Judd Apatow films always have indulgent editing. They care less ahout telling a story than showing some sympathetic characters and stuff happening. Knocked Up is my favourite, Forgetting Sarah Marshall and The 40 Year Old Virgin are also both very good. I haven't seen Bridesmaids, it's apparently good too.


bridesmaids was good in parts but dragged on waaay too much. needed snipping



fraac
Veteran
Veteran

User avatar

Joined: 23 Mar 2011
Age: 47
Gender: Male
Posts: 1,865

06 Oct 2011, 8:51 pm

I watched it last night! Very typically Apatow-ish. Good, genuine, funny moments and no editing whatsoever.



AnonymousAnonymous
Veteran
Veteran

Joined: 23 Nov 2006
Age: 36
Gender: Male
Posts: 76,280
Location: Portland, Oregon

07 Oct 2011, 12:33 pm

fraac wrote:
It's shocking bloody rather than gory bloody. Only a few moments but very affecting.


I saw Drive yesterday.
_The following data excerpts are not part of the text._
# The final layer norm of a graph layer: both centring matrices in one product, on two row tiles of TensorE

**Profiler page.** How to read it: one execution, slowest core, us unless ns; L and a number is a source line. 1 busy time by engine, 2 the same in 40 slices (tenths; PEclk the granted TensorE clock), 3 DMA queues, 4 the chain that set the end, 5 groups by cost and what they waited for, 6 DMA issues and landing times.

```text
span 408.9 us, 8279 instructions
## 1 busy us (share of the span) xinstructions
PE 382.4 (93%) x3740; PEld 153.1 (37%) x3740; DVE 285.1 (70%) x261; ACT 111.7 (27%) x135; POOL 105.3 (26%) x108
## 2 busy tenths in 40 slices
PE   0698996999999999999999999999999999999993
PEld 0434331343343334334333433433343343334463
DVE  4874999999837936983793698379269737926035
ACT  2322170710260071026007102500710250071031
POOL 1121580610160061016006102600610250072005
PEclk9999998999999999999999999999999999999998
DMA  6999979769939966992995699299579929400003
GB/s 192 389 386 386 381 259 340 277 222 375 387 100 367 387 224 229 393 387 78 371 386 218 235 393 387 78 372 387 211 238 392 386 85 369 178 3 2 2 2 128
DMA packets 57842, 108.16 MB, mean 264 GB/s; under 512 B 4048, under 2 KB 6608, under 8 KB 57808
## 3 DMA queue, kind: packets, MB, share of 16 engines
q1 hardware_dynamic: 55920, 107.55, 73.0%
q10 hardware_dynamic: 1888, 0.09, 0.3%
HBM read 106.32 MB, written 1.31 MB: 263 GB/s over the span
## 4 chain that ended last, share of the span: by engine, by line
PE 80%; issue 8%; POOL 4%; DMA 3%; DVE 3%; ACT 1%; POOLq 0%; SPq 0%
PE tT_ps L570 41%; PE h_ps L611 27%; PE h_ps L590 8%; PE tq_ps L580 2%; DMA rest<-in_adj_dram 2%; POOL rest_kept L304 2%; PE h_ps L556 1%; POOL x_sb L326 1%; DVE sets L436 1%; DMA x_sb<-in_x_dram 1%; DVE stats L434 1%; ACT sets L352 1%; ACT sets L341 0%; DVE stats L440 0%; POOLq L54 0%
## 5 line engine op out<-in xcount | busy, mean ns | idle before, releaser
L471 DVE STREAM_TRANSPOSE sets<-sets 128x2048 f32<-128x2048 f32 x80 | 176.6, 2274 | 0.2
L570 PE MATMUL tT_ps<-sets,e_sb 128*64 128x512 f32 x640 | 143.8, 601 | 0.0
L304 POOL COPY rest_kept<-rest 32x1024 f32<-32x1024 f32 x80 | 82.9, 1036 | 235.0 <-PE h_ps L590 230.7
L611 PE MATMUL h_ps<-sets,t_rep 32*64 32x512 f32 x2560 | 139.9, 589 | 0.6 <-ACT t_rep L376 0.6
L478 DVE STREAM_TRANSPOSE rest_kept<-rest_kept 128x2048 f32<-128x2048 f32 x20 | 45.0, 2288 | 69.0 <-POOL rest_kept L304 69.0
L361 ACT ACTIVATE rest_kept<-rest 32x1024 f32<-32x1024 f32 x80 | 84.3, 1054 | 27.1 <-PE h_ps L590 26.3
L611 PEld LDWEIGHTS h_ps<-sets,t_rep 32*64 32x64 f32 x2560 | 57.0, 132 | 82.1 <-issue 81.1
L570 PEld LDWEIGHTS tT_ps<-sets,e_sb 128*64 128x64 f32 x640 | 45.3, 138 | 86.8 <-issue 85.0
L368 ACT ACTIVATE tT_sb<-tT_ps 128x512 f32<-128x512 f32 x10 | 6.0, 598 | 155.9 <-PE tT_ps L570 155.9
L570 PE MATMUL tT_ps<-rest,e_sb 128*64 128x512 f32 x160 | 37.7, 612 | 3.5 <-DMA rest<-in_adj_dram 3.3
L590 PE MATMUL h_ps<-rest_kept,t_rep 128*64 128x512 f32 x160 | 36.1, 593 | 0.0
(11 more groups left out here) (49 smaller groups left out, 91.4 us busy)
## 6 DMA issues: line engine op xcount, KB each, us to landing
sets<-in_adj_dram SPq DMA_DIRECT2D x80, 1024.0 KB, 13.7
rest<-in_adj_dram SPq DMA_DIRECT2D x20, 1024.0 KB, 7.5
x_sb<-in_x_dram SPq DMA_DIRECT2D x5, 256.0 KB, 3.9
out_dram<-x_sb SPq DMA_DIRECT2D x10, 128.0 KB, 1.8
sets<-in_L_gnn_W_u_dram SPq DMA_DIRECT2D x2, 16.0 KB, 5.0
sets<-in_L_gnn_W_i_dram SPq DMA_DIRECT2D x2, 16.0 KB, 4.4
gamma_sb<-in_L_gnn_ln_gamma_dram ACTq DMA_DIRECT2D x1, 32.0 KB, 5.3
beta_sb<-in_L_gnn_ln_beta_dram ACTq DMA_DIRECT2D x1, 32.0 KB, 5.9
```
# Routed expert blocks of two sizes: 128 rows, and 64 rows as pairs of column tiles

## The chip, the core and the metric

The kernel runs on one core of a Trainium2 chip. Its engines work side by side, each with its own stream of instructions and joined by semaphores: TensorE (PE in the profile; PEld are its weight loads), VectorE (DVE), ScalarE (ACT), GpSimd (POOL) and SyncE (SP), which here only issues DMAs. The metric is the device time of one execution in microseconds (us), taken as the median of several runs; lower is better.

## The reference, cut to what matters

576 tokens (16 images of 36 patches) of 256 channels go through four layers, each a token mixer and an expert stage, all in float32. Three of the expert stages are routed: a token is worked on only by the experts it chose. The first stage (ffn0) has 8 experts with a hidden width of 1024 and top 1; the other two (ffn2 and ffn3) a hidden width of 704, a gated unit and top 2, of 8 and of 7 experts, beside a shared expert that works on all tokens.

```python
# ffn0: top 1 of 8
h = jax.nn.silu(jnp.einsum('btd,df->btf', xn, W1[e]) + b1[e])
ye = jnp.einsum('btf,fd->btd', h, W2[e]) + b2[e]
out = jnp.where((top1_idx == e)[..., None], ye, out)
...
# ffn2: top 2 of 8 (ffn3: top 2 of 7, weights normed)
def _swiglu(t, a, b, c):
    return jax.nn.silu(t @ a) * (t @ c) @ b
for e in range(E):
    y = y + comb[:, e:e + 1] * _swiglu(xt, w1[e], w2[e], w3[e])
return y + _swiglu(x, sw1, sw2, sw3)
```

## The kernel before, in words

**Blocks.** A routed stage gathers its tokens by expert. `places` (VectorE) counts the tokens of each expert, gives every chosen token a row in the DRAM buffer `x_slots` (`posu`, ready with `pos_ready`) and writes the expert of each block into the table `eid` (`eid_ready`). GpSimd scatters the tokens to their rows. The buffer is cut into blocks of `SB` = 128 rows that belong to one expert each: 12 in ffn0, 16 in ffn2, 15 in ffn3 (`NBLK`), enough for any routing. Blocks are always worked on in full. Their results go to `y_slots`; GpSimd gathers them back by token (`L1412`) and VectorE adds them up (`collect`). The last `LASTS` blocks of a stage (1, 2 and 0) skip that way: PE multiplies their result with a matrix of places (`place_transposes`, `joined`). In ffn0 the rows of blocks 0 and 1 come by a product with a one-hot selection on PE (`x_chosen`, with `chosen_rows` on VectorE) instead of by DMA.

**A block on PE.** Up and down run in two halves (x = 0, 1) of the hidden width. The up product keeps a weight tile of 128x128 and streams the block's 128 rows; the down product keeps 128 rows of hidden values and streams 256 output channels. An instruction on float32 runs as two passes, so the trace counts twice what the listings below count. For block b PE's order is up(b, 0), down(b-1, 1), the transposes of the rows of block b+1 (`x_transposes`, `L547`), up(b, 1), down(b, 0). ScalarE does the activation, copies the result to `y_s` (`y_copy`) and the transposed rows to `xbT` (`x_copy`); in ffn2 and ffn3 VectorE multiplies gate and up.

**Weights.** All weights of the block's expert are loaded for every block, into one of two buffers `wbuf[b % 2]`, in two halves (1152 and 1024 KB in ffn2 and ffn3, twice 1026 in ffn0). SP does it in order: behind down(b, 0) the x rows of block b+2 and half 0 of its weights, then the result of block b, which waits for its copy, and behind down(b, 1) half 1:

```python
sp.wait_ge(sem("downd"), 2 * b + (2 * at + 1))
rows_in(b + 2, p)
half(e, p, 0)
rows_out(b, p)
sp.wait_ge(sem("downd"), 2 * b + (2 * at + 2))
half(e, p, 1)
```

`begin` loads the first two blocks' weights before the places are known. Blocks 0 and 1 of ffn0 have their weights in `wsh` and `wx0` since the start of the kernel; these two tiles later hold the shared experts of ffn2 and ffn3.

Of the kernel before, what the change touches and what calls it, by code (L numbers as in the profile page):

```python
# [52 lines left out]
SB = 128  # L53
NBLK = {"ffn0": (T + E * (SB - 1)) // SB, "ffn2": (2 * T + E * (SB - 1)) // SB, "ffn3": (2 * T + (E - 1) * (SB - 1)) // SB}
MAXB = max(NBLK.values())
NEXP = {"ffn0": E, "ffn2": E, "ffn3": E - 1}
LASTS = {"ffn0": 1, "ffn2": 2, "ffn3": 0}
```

This movie rocked!

Although I haven't seen that much
bloodiness since District 9, sheesh. :x

Gosling was very good as The Driver
and he was more stoic rather than childlike & autistic.

I wonder if Gosling has a nephew/niece/sibling with
any form of autism and played on that?


_________________
Silly NTs, I have Aspergers, and having Aspergers is gr-r-reat!


OneStepBeyond
Veteran
Veteran

User avatar

Joined: 19 Jun 2010
Age: 38
Gender: Male
Posts: 11,310

07 Oct 2011, 7:36 pm

catch & release

was alright



League_Girl
Veteran
Veteran

User avatar

Joined: 4 Feb 2010
Gender: Female
Posts: 27,317
Location: Pacific Northwest

08 Oct 2011, 3:51 am

Scream 4.

The beginning of it looked like a parody like I was watching Scary Movie . I thought it was going to suck but it was okay.



Joker
Veteran
Veteran

User avatar

Joined: 19 Mar 2011
Age: 37
Gender: Male
Posts: 7,593
Location: North Carolina The Tar Heel State :)

08 Oct 2011, 6:55 pm

I watch the most confusing movie ever its called.

Acolytes.

Starring.

Joel Edgerton, Michael Dorman and Sebastian Gregory.

Its about.

Three teenagers blackmail a serial killer.
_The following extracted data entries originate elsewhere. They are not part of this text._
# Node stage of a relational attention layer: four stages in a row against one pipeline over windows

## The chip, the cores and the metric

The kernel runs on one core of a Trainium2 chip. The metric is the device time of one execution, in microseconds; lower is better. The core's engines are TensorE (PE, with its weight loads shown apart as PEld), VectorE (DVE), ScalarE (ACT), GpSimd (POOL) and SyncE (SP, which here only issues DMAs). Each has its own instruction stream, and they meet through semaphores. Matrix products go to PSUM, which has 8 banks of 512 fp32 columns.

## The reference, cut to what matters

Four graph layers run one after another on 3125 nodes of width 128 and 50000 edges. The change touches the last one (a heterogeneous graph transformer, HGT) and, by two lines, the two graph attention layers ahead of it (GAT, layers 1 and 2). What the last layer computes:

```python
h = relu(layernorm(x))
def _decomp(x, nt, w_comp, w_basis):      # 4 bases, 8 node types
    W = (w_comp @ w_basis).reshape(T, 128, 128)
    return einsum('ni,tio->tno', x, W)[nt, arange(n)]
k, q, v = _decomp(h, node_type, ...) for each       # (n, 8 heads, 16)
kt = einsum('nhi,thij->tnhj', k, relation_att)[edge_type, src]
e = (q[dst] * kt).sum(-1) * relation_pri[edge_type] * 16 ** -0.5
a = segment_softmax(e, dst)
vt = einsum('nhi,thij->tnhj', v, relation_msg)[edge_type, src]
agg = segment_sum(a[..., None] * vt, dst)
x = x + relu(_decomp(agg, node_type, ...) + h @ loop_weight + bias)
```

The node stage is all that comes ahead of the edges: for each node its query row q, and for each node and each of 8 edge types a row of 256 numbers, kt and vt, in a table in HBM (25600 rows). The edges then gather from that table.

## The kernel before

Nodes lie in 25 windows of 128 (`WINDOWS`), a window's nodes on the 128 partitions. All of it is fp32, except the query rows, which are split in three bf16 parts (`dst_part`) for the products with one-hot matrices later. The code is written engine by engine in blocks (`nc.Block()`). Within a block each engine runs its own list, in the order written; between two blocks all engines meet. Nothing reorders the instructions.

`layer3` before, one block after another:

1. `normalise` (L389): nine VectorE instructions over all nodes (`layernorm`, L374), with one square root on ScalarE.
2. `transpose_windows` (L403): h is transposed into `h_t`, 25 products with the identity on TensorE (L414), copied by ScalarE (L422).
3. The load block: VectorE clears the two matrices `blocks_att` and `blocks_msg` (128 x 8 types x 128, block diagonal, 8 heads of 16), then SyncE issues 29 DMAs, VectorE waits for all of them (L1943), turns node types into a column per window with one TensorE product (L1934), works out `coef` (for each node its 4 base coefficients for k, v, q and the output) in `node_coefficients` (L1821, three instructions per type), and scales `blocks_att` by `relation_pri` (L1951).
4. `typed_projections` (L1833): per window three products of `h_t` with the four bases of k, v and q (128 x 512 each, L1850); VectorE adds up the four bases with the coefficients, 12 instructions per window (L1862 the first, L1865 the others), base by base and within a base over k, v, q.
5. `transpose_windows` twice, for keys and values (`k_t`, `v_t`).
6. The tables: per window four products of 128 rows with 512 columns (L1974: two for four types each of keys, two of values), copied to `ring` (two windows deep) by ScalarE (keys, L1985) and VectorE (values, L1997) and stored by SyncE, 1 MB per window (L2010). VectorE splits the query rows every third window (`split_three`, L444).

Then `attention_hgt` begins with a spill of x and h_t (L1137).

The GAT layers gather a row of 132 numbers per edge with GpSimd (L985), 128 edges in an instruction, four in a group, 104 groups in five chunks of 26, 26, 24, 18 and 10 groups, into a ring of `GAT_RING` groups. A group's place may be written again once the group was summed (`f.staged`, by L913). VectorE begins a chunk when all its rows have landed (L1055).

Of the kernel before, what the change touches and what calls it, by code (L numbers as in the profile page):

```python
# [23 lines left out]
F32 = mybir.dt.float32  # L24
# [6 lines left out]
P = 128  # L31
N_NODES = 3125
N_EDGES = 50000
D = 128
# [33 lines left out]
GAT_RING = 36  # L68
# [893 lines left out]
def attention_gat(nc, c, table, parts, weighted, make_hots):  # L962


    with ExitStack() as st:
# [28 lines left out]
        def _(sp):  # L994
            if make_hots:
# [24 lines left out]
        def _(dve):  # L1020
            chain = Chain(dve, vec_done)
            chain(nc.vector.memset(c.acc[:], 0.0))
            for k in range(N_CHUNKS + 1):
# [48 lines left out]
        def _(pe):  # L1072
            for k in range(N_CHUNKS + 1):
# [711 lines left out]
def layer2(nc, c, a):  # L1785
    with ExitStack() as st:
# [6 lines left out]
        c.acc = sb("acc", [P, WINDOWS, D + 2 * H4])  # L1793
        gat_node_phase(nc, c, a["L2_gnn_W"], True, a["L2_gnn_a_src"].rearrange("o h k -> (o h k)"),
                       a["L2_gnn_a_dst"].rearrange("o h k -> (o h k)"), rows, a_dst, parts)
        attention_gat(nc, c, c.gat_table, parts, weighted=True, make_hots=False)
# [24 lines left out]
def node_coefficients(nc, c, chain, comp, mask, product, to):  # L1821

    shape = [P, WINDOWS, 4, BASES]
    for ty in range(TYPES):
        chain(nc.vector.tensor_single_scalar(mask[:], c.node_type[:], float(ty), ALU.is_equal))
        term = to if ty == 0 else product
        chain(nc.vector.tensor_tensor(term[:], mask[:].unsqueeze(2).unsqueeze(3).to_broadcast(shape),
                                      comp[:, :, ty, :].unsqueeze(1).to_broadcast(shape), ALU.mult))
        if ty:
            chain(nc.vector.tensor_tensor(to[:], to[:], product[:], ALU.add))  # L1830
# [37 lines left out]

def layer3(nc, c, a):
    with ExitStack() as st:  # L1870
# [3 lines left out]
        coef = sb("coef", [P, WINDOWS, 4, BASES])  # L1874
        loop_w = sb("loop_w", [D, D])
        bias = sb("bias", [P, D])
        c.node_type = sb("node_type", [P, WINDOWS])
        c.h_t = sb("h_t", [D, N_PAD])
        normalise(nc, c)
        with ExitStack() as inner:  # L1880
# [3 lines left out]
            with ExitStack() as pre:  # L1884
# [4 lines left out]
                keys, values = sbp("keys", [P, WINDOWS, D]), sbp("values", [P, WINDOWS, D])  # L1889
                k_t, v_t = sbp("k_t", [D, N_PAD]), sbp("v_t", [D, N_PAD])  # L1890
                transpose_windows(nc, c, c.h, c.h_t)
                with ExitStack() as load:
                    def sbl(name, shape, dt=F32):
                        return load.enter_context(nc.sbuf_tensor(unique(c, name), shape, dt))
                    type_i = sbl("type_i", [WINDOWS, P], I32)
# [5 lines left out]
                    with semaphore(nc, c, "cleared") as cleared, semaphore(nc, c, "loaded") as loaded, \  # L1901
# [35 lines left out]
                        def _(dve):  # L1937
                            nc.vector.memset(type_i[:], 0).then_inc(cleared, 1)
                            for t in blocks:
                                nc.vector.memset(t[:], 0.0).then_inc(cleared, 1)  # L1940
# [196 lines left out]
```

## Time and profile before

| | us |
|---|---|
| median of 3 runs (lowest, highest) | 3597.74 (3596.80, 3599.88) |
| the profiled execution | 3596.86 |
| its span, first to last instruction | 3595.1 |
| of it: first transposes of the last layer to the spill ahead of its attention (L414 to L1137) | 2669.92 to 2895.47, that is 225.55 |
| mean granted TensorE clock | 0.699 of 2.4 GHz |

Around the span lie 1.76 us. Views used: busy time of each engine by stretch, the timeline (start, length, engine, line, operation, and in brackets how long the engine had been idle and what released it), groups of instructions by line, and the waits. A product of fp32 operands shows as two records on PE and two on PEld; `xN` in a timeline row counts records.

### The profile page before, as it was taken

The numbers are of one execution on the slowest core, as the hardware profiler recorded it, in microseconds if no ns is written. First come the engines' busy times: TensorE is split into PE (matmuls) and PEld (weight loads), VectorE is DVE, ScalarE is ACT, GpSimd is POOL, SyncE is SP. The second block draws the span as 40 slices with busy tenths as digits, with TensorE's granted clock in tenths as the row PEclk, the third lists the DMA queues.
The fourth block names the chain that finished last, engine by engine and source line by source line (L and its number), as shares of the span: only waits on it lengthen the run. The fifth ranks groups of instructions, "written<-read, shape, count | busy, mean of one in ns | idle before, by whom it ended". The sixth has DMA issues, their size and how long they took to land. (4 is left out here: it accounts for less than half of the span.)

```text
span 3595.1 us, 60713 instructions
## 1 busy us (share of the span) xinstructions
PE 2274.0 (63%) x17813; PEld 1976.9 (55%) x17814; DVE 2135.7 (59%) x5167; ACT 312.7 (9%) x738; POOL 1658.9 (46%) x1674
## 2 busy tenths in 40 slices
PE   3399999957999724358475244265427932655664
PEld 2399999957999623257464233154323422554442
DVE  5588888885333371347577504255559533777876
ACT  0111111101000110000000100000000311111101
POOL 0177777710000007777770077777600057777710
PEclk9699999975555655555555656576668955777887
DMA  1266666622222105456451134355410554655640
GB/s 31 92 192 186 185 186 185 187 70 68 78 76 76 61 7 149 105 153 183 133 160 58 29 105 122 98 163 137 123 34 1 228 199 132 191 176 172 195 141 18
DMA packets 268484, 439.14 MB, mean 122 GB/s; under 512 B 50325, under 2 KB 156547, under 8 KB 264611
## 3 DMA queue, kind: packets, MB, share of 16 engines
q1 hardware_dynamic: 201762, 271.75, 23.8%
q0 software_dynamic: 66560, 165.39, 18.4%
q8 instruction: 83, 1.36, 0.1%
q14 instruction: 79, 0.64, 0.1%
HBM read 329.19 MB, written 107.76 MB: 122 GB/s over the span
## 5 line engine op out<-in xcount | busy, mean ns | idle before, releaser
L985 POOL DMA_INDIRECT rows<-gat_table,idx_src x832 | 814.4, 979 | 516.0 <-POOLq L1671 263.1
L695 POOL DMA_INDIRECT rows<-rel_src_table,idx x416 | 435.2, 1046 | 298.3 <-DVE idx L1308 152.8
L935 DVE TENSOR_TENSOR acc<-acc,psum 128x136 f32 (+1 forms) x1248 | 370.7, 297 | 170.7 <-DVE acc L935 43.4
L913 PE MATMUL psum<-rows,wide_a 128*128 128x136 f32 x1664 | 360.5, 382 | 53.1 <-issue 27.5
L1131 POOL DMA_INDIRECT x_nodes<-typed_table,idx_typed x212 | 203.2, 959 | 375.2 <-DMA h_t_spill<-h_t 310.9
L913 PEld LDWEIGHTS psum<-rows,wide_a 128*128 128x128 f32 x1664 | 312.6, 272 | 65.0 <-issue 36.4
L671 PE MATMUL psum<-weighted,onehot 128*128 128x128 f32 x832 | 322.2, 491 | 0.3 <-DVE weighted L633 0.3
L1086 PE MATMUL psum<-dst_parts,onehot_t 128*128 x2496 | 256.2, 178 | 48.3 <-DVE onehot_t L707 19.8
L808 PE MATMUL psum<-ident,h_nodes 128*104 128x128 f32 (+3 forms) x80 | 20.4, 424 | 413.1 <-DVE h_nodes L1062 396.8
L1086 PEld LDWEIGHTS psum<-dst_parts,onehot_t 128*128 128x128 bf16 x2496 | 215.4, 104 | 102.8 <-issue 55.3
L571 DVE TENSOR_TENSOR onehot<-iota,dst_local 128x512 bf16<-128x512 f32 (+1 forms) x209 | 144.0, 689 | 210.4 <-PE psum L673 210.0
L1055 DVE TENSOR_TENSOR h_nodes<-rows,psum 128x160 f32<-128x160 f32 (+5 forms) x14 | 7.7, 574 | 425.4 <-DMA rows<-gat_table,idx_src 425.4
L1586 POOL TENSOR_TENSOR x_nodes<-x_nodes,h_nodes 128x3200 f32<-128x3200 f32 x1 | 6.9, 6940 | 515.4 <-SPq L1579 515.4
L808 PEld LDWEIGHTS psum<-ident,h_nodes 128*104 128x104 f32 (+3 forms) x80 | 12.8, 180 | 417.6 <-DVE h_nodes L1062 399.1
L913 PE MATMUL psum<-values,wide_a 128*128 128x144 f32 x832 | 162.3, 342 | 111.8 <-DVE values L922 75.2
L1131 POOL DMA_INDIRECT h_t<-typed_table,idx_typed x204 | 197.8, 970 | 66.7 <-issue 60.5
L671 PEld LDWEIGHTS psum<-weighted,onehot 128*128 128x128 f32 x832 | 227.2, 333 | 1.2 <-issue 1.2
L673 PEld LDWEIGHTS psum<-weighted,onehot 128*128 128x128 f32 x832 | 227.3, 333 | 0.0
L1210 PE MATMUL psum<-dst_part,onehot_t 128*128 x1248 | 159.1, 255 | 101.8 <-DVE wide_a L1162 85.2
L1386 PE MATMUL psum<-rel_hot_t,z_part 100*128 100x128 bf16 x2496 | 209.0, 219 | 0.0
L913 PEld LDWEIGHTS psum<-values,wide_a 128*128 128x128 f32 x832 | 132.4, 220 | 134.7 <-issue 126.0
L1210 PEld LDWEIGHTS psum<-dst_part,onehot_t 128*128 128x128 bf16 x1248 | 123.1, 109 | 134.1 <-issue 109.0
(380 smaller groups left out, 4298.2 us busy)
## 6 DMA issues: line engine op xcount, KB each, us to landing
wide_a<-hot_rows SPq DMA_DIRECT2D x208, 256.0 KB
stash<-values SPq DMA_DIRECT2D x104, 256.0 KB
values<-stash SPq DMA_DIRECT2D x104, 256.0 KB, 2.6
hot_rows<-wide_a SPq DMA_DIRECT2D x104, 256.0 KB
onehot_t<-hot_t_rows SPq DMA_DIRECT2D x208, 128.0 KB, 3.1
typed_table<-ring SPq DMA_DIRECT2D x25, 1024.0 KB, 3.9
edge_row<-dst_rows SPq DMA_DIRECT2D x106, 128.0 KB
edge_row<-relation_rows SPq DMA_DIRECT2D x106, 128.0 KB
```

Storyline for the movie is.

James Tresswick and Mark Vincent are victims of a brutal bully Gary Parker who has maltreated both boys, marking their bodies and spoiling their young lives. In their last year of high school, James and Mark find a way to stop being victims. They're going to kill Gary; Wandering alone around an isolated forest - the suspected site of the disappearance of a local girl - 17 year old Mark strays upon an adult male filling in a trench. It's suspicious and tantalizing. Mark returns with his friend James and Chasley Keys and they bring shovels to exhume what will probably be rotting garbage or someone's dead pet - or so they tell themselves. They find the ghostly white body of a woman. She's a tourist - a Canadian backpacker. The "trench" is a grave. The "adult male" is her killer. And they've got him by the balls. Responding to Mark's intimations James floats an idea to seek out "the sicko"... Written by Armstrong & Krause.

It was so bizzare I cant explain it.